Weicheng Town is under the administration of Guiyang City, capital of China's southwestern Guizhou Province. The area has nearly 30,000 residents, some of whom live in villages scattered around the mountains.
Wang Hua is a staff member at the branch post office in Weicheng. There are about 300 letters and parcels for him to deliver on a daily basis. Usually, he carries the 40 kg mailbag on the motorcycle and tramps over the mountains. "Some of the parcels are fresh fruits from the folks' children, which could go bad very quickly,” Wang said. “The parcels also include emergency medicines, ID cards people need urgently for their business."
Wang begins work at 8 am. He has to walk about 100 km per day to cover all the villages and finishes at about 6 pm. It takes longer when the weather is terrible. Knowing that the parcels are eagerly expected, Wang takes good care of them as if they were of his own. "The job is about earning people's trust," he said.
He takes the same route three times a week, and he is quite familiar with the villagers, whom he often runs into and has brief chats with.
In January of this year, Wang's duties changed a lot. A pilot drone delivery project was launched at the branch post office where he works.
An R&D company sets the course of the drone in Hangzhou City, Zhejiang Province. Wang is in charge of the takeoff procedure. In the morning, he lays a blue and red blanket on the ground. It's a positioning device for takeoff and landing. Then he mounts the packages under the belly of the drone and checks the battery before he sets it off by scanning the QR code on the machine.
A fully charged drone can fly for 30 minutes carrying the cargo of 5 kg, enough for it to reach the nearby villages. There's a relay person in every village who guides the drone with another blanket, gets the mail and replaces the battery. In this way, the parcels are delivered across the town with efficiency.
While it took a day to deliver the mails, the drone can do it within an hour.

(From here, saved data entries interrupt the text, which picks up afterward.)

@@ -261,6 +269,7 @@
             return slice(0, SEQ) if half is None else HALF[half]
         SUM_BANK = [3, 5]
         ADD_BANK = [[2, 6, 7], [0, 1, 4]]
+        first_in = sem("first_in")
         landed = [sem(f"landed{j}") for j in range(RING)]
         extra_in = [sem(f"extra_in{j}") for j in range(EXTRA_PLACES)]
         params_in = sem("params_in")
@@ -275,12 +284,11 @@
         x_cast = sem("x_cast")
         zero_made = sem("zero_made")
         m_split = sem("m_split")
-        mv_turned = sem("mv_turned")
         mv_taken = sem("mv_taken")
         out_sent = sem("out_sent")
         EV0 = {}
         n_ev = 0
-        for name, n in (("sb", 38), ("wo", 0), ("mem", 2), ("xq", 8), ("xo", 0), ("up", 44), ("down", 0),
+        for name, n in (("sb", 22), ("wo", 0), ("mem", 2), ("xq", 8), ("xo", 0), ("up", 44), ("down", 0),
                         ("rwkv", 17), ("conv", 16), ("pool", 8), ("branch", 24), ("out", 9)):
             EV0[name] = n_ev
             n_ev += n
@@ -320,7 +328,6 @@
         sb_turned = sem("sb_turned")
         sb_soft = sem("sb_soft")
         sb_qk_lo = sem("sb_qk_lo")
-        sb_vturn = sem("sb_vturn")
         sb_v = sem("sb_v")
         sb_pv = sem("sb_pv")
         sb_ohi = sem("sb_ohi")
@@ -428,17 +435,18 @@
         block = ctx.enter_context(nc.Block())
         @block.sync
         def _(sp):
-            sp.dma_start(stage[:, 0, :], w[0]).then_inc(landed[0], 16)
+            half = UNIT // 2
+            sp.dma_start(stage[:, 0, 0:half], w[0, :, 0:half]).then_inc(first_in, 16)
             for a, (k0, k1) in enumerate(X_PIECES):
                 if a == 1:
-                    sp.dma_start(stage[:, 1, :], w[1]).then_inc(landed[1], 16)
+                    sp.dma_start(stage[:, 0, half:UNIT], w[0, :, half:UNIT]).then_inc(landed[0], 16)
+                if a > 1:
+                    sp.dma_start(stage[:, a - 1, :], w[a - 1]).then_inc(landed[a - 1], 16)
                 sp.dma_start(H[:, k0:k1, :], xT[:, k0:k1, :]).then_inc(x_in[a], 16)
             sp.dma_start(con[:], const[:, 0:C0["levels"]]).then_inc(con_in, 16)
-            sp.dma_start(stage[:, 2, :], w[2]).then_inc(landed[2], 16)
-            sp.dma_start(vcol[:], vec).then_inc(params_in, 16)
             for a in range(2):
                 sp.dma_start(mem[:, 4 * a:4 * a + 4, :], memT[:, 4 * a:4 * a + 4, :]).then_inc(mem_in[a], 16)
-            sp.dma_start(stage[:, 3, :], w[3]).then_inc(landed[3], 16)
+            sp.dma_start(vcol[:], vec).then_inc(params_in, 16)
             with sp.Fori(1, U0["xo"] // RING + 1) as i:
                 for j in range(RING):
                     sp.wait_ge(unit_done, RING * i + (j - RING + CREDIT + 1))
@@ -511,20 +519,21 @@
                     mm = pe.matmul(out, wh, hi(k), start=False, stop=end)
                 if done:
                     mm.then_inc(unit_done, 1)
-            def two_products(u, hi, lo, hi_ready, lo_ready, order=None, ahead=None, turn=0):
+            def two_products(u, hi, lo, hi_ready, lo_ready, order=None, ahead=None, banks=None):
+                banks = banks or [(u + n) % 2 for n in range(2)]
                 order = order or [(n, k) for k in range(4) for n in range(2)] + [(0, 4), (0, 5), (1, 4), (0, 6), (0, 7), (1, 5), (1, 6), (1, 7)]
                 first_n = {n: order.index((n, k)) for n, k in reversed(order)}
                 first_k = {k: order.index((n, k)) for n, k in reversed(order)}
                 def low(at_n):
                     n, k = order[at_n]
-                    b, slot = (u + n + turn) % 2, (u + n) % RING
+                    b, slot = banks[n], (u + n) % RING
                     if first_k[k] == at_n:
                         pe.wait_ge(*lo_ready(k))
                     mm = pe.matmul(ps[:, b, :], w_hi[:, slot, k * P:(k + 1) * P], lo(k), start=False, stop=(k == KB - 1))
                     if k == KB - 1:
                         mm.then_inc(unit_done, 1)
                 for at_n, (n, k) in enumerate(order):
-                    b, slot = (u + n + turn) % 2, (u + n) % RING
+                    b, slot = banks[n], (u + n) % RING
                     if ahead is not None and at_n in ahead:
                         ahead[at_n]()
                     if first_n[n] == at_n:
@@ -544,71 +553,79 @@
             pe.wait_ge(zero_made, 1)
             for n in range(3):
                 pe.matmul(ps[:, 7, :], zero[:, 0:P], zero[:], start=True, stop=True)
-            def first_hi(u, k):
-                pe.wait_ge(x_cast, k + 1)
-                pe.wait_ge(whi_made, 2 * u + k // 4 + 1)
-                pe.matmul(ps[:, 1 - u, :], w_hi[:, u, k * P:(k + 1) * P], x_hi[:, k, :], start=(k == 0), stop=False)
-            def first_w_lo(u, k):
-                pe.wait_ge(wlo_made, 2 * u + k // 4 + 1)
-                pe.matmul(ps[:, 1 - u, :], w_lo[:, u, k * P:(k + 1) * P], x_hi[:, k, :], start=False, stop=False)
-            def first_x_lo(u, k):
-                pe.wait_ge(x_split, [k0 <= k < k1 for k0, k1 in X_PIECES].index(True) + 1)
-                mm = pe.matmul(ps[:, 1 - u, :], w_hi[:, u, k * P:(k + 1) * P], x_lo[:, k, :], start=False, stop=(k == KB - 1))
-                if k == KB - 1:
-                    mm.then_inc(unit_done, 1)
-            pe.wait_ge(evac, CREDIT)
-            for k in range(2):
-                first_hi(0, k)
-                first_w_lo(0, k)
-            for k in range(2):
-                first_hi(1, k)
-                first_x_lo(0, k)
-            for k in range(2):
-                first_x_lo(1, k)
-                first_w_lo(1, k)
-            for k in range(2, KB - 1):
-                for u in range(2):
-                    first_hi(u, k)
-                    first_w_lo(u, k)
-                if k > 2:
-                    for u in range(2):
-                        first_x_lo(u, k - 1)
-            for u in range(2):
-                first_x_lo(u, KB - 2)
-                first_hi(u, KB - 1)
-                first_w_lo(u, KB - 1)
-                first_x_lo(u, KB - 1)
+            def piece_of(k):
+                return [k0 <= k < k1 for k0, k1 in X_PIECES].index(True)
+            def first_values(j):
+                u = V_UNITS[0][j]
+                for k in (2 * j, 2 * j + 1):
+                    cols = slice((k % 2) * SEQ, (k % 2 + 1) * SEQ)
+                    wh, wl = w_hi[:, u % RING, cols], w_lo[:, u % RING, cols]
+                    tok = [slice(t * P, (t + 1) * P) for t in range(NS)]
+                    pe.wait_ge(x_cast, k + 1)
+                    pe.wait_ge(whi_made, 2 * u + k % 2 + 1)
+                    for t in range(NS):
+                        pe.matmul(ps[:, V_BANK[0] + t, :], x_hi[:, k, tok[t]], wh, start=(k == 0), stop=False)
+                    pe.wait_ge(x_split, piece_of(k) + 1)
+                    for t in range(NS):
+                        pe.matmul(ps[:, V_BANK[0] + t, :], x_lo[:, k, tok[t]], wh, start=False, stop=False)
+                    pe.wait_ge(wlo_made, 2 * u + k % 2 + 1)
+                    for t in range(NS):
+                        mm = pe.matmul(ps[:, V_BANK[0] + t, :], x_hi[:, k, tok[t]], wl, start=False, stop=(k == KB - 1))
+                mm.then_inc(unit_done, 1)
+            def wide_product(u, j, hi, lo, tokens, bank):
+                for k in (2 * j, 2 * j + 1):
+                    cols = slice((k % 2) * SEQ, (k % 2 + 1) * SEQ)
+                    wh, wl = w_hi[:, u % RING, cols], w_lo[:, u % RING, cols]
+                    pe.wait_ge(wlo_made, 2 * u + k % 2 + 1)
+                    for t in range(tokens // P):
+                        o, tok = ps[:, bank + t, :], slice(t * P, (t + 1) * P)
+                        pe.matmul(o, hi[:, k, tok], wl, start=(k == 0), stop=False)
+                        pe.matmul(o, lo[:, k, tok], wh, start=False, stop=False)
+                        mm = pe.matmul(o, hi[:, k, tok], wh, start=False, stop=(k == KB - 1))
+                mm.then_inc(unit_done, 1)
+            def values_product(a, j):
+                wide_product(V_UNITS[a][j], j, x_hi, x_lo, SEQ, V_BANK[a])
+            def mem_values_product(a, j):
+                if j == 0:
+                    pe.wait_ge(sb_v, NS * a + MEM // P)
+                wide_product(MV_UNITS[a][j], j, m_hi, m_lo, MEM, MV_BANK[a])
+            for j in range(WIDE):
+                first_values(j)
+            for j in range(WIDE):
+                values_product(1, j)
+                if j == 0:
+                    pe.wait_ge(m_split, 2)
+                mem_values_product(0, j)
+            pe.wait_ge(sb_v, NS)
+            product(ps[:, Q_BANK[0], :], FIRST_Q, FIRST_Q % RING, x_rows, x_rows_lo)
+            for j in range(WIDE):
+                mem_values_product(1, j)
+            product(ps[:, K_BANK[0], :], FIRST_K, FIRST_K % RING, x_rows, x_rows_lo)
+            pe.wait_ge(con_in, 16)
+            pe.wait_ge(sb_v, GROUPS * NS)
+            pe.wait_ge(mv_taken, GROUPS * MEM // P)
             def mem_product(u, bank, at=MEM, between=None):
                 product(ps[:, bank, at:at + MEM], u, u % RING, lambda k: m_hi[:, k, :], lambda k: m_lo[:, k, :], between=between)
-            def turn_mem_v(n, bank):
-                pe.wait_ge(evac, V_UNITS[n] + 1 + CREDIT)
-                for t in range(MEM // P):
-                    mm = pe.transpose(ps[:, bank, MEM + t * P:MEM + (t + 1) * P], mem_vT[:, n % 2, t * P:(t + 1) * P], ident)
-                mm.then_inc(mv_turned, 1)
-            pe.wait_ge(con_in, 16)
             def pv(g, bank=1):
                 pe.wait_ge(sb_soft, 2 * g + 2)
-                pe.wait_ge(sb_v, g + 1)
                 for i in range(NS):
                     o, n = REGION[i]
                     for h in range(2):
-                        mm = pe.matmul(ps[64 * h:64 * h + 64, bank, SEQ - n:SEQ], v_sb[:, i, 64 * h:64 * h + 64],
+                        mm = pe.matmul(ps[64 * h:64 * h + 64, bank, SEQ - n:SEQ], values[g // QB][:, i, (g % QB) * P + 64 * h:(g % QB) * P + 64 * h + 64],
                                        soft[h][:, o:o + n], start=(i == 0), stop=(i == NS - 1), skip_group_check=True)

"Once, an old lady in Lianhua Village had her daughter buy her some emergency medicine online. It would've taken me three hours on a motorcycle to deliver it. But with the drone, it took less than 20 minutes," said Wang.

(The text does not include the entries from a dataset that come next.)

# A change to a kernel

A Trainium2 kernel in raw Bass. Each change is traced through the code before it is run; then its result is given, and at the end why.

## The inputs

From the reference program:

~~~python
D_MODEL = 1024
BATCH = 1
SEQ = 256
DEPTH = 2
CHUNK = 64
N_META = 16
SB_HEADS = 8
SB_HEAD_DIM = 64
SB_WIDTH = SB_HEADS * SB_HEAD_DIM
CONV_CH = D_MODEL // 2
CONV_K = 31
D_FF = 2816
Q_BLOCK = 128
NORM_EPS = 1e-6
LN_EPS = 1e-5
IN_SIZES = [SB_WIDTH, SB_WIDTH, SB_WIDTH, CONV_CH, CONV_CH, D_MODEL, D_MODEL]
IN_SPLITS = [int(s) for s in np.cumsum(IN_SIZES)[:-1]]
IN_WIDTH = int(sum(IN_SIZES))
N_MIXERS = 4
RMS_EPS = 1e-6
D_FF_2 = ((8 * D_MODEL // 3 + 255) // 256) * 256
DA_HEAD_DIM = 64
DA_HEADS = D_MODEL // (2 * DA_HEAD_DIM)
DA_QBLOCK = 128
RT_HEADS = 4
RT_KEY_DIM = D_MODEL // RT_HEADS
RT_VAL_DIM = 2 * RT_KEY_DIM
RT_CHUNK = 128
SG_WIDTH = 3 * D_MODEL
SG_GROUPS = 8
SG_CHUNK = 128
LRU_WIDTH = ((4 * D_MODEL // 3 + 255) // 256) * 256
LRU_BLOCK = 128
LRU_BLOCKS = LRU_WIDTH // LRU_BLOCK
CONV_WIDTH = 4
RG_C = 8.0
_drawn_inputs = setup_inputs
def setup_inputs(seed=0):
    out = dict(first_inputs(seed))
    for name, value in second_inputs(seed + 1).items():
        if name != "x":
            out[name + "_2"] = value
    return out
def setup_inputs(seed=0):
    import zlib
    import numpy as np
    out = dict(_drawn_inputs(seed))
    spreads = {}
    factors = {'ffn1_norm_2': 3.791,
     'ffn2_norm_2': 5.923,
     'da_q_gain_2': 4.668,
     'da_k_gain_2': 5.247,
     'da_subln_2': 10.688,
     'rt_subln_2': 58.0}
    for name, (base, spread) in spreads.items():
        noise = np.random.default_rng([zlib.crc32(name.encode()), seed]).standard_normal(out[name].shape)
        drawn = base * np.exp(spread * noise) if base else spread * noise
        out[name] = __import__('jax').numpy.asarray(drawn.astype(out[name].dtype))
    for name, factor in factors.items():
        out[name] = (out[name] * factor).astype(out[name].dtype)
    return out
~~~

Many villagers had never seen a drone before. "At first, people were astonished. They gathered in our place just to watch how it works." Some of them asked about the timetable and went to watch several times.

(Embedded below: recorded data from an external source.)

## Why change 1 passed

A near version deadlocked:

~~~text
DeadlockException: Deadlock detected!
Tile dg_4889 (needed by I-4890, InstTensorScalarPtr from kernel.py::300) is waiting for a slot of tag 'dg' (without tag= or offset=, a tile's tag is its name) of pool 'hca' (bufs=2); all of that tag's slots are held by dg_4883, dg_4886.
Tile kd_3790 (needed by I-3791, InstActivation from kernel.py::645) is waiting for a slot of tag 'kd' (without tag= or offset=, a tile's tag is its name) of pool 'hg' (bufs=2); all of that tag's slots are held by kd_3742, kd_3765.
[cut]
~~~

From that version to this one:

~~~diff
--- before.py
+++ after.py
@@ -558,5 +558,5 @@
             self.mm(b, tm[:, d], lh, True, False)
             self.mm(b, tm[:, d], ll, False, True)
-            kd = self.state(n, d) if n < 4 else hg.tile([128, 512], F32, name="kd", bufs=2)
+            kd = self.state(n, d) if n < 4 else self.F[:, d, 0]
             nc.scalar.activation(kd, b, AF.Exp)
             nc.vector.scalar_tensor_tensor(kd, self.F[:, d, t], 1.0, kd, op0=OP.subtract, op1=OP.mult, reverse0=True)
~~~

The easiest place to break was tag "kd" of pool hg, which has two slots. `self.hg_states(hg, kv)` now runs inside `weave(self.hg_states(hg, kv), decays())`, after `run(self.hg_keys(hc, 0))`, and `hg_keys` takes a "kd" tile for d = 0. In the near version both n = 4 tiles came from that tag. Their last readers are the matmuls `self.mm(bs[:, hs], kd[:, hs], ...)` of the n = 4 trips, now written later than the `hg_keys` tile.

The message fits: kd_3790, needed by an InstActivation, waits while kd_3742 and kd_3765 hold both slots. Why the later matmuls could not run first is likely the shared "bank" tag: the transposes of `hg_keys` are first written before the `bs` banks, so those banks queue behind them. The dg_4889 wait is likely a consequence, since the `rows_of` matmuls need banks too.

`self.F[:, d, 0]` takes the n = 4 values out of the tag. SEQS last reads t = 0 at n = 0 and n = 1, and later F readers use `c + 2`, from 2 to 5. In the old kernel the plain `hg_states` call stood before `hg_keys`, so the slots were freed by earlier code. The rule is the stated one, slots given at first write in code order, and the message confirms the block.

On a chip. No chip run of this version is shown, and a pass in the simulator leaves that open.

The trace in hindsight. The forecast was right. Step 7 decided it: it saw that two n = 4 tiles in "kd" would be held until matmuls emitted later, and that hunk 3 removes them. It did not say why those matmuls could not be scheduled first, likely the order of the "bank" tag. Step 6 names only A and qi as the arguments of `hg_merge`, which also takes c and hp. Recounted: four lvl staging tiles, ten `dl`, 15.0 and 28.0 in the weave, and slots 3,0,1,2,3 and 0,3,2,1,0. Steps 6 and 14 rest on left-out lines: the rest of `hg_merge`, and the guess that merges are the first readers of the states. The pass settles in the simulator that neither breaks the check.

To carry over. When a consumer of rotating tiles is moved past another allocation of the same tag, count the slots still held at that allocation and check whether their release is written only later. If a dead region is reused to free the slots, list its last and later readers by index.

Now that the drone delivery is well accepted, only the heavy parcels are delivered using motorcycles. The R&D company collects data on the drone's performance in the town in the hope that the service could be introduced to more remote villages.
"No matter what tools I use to deliver, I'm always closely connected with the villagers," says Wang. Technology may change many things, but the principle of a postman to deliver fast and reliably will always be the same.